Visita a um lugar de acolhimento às famílias desprovidas de tudo
Os espiritanos na Beira levaram-me a um centro de acolhimento de pessoas afectadas pelo ciclone que fica exactamente na Escola Primária de Inhamizua, perto da nossa casa. Aqui tive a oportunidade de ver as pessoas que ficaram sem tecto e sem pão, completamente entregues ao cuidado das ONGs e de algumas pessoas singulares que trazem alguma coisa para ajudar os mais necessitados. As pessoas, organizadas por quartos, recebem a comida, cozinham e depois tomam a refeição em conjunto. Quanto às condições de habitabilidade do centro de acolhimento, assim como de atendimento médico, as pessoas falaram-me de alguém que acabava de falecer por causa da cólera e uma outra pessoa tinha sido levada de emergência ao hospital. A nível da cidade foram abertos alguns postos de saúde «ambulantes» para atender os casos de cólera que se vão multiplicando por todo o lado.
Percorrendo a cidade e o bairro onde se encontra a nossa Paróquia
Ao longo da caminhada pela cidade e pelos bairros, vi casas completamente arrasadas pelo ciclone… árvores caídas, postes de electricidade no chão, movimento de pessoas a apanhar metades de chapas de zinco para cobrir as suas casas, paredes caídas…camiões de mercadorias estacionados a descarregar alguns víveres e famílias inteiras sem eira nem beira.
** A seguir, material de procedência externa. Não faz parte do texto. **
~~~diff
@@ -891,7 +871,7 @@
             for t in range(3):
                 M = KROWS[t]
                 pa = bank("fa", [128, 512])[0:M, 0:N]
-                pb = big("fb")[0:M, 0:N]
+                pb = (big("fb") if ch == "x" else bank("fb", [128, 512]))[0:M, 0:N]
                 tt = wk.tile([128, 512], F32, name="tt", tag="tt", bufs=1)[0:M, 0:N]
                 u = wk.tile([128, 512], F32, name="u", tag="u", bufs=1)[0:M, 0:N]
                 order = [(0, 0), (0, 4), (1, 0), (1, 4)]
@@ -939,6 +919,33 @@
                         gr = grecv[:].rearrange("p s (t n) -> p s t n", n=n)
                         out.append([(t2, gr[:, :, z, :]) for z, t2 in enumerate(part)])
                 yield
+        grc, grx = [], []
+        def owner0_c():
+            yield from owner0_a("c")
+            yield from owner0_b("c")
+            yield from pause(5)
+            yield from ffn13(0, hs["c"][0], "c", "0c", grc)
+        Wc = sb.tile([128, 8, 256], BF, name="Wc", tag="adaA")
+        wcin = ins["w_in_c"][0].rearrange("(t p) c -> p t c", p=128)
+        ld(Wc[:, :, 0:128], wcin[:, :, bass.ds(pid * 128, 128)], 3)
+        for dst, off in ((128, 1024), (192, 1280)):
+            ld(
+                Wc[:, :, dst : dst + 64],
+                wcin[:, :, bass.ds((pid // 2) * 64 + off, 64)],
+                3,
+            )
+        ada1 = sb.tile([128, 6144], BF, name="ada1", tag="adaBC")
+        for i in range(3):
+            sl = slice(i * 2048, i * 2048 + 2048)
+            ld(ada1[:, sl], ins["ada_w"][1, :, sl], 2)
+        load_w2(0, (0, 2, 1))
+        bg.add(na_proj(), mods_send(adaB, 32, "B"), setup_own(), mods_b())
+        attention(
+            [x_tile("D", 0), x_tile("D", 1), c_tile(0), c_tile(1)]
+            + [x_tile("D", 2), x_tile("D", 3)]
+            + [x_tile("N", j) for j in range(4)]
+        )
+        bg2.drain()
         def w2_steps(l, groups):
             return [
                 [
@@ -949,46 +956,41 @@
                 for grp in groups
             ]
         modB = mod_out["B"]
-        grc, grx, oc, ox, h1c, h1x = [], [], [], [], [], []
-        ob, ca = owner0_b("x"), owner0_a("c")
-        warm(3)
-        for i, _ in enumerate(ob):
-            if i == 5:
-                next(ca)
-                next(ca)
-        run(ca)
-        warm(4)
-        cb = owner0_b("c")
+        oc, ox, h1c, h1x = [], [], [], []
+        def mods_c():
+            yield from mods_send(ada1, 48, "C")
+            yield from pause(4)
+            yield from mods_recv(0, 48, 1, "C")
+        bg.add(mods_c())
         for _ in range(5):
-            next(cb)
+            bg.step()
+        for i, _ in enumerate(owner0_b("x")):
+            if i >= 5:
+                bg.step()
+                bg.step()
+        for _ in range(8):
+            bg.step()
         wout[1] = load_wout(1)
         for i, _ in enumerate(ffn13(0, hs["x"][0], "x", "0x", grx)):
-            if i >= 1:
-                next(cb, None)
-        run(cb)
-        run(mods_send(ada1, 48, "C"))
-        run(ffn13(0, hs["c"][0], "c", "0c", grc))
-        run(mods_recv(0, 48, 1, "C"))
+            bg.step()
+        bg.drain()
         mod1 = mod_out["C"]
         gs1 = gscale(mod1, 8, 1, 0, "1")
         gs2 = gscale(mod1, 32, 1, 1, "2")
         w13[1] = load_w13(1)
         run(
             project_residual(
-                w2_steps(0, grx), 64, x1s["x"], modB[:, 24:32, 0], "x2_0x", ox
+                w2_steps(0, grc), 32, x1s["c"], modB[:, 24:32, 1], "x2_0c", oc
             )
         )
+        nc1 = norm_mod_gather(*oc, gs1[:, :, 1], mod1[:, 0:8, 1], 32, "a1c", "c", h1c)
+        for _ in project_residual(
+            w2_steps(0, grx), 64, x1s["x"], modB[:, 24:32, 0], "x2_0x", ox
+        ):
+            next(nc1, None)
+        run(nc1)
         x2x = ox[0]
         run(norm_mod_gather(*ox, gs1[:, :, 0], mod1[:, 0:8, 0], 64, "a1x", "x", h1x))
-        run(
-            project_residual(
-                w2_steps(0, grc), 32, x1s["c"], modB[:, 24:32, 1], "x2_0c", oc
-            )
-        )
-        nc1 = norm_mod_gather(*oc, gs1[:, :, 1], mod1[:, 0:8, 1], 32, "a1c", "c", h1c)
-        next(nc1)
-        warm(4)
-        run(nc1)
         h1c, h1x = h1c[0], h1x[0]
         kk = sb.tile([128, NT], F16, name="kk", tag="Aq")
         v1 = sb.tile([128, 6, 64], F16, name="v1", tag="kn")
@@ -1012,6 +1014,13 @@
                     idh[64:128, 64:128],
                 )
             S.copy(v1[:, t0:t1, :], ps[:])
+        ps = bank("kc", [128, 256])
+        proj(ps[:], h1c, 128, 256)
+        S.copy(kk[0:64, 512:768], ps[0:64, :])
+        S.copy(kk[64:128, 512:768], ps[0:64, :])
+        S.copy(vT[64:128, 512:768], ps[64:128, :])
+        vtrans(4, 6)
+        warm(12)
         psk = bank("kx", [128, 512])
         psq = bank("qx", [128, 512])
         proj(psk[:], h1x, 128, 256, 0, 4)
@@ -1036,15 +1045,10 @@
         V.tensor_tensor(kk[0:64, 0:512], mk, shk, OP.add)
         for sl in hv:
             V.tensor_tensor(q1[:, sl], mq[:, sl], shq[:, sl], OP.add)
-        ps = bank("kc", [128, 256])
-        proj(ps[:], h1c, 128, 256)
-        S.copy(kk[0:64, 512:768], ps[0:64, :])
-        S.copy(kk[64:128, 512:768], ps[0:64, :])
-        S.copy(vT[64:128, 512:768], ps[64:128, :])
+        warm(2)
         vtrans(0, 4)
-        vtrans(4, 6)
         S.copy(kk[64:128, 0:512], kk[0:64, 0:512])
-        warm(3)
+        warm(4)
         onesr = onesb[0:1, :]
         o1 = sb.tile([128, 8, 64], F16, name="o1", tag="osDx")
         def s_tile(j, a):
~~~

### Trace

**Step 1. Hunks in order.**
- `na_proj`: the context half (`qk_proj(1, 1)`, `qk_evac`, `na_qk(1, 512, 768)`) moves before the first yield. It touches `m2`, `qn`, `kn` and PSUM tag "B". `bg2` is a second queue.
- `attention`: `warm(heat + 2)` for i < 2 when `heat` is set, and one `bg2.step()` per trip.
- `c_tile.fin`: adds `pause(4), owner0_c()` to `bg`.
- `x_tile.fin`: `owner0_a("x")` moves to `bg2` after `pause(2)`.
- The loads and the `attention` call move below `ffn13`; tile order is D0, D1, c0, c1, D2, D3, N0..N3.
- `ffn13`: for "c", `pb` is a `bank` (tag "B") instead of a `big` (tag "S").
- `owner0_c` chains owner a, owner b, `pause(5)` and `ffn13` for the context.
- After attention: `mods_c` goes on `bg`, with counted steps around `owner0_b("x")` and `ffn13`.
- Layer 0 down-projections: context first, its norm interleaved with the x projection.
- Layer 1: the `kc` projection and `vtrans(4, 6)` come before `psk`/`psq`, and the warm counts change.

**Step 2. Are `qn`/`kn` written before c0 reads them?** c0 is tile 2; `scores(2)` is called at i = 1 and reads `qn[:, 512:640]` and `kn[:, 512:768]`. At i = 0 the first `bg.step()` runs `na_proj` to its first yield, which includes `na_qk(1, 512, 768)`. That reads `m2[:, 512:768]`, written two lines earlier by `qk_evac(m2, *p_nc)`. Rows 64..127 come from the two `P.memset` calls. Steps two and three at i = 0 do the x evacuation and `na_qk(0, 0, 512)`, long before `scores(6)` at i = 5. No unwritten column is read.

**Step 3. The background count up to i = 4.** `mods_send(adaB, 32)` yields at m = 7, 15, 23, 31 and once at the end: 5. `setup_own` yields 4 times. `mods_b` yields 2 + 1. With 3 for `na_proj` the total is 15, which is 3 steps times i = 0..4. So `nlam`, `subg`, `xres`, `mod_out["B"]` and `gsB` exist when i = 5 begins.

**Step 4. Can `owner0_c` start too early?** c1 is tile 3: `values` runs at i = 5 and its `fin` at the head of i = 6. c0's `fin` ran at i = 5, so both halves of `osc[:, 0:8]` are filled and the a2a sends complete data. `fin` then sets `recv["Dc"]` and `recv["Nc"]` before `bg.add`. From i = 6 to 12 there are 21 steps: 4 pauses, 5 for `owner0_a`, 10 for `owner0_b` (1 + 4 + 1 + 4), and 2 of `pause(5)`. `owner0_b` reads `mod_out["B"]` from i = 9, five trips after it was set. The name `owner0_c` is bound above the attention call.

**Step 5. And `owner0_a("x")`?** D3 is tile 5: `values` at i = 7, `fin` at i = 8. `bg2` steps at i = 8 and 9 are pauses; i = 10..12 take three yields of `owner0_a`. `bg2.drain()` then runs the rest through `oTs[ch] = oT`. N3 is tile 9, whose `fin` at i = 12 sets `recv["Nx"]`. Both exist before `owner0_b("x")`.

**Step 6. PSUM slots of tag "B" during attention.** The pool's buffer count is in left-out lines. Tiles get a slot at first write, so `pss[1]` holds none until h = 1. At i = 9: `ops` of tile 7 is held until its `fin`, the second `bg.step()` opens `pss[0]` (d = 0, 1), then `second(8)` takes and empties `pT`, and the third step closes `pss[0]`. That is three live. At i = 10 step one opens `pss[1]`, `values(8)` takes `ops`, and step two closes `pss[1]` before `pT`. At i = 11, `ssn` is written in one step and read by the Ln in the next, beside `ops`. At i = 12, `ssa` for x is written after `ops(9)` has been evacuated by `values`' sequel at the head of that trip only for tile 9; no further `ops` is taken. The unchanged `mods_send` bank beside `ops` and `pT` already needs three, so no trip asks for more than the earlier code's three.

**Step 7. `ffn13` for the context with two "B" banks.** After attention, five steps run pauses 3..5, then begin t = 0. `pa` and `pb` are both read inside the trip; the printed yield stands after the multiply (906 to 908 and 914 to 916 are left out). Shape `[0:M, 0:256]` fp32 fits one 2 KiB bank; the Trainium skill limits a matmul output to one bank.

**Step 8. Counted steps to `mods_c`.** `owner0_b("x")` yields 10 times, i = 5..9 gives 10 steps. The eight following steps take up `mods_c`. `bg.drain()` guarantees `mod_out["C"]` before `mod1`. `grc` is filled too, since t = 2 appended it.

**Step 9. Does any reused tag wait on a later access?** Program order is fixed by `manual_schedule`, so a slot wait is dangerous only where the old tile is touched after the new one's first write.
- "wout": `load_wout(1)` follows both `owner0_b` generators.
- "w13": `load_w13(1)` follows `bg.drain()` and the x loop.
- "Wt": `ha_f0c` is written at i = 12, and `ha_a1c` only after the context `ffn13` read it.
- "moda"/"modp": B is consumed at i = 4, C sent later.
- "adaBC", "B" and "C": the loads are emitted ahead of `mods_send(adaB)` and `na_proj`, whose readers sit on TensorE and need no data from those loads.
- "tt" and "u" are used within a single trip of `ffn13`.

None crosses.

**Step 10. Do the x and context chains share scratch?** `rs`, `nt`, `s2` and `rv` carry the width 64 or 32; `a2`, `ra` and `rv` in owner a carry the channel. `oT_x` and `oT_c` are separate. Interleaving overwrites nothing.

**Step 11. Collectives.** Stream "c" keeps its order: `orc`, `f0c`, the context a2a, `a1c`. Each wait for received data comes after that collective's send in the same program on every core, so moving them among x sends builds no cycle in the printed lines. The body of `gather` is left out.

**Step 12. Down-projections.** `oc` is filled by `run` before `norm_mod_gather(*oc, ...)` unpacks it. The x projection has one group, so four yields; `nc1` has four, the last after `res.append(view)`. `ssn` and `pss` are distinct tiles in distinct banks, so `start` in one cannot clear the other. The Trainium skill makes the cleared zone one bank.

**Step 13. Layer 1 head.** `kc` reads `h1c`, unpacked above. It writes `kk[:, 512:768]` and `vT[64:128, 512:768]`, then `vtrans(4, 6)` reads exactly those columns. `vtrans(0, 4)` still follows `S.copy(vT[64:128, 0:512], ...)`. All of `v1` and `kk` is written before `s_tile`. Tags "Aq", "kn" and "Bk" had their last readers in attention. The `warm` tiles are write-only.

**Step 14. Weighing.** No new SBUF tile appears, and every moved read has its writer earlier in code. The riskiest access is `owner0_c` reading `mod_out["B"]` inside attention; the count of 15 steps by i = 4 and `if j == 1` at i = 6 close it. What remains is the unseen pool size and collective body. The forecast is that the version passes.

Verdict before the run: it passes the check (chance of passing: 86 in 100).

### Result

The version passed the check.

Enfim, há um movimento de reconstrução bastante grande. O P. Nicholas, o nosso confrade, pároco de Nossa Senhora da Natividade, distribuiu algumas lonas vindas da Caritas Arquidiocesana para cobrir as casas. Não imaginem a alegria das famílias ao receber as lonas! Elas choraram de alegria ao receber uma simples lona para cobrir a casa.
No bairro onde está a nossa Paróquia vi ainda situações tristes e dramáticas de gente que precisa com urgência de alimentos e de um lugar digno para reclinar a cabeça. A nossa Igreja Paroquial não foi poupada pelo ciclone. Muitas chapas que cobriam a Igreja foram levadas pela fúria do ciclone.
Em diálogo com os espiritanos na Beira, delineamos algumas linhas de acção que se consubstanciam nas seguintes vertentes (plano de actividade de emergência):
- Ajuda imediata: comprar e distribuir os alimentos às pessoas que neste momento passam fome e sem o mínimo para sobreviver. Foram identificadas 350 pessoas na nossa Paróquia. Amanhã começamos com o processo de distribuição.
- Habitação: ajudar as pessoas a reconstruir as suas casas, oferecendo-lhes chapas para cobrir as casas.
- Recompor a casa Espiritana e a Igreja paroquial.
Esse plano de actividade será apresentado ao Sr. Arcebispo da Beira, D. Cláudio que não tem mãos a medir no que concerne à ajuda às centenas de vítimas das intempéries que fustigaram a Província de Sofala. Aqui trata-se de um trabalho conjunto a ser feito em colaboração com a Arquidiocese que tem vindo a apoiar todos os necessitados.
Caros confrades e amigos da missão espiritana, aqui fica a minha primeira impressão do que vi e também da partilha do trabalho de resgate e de assistência às pessoas afectadas pelo ciclone Idai. De salientar ainda que a Caritas Arquidiocesana está a trabalhar a todo gás para minimizar o sofrimento de centenas de pessoas afectadas não só na cidade da Beira mas também noutros distritos da Província de Sofala. Há também um plano de ajuda organizado por algumas confissões religiosas e ONGs.
Termino, desejando-vos tudo de bom. Este foi apenas um pequeno rescaldo do que vi nos dias 1 e 2 de Abril. Os próximos dias serão dedicados à distribuição do que faz falta às pessoas. Tudo isso só será possível graças aos donativos vindos de Portugal e não só.
Queremos mais uma vez agradecer a todos os irmãos e irmãs que em Portugal têm ajudado as populações da Beira a ter condições de vida digna. À Província Portuguesa da Congregação do Espírito Santo, à Casa Geral e a todas as Circunscrições Espiritanas que têm dado o seu contributo para aliviar a dor e o sofrimento das pessoas afectadas pelo ciclone, vai a nossa gratidão.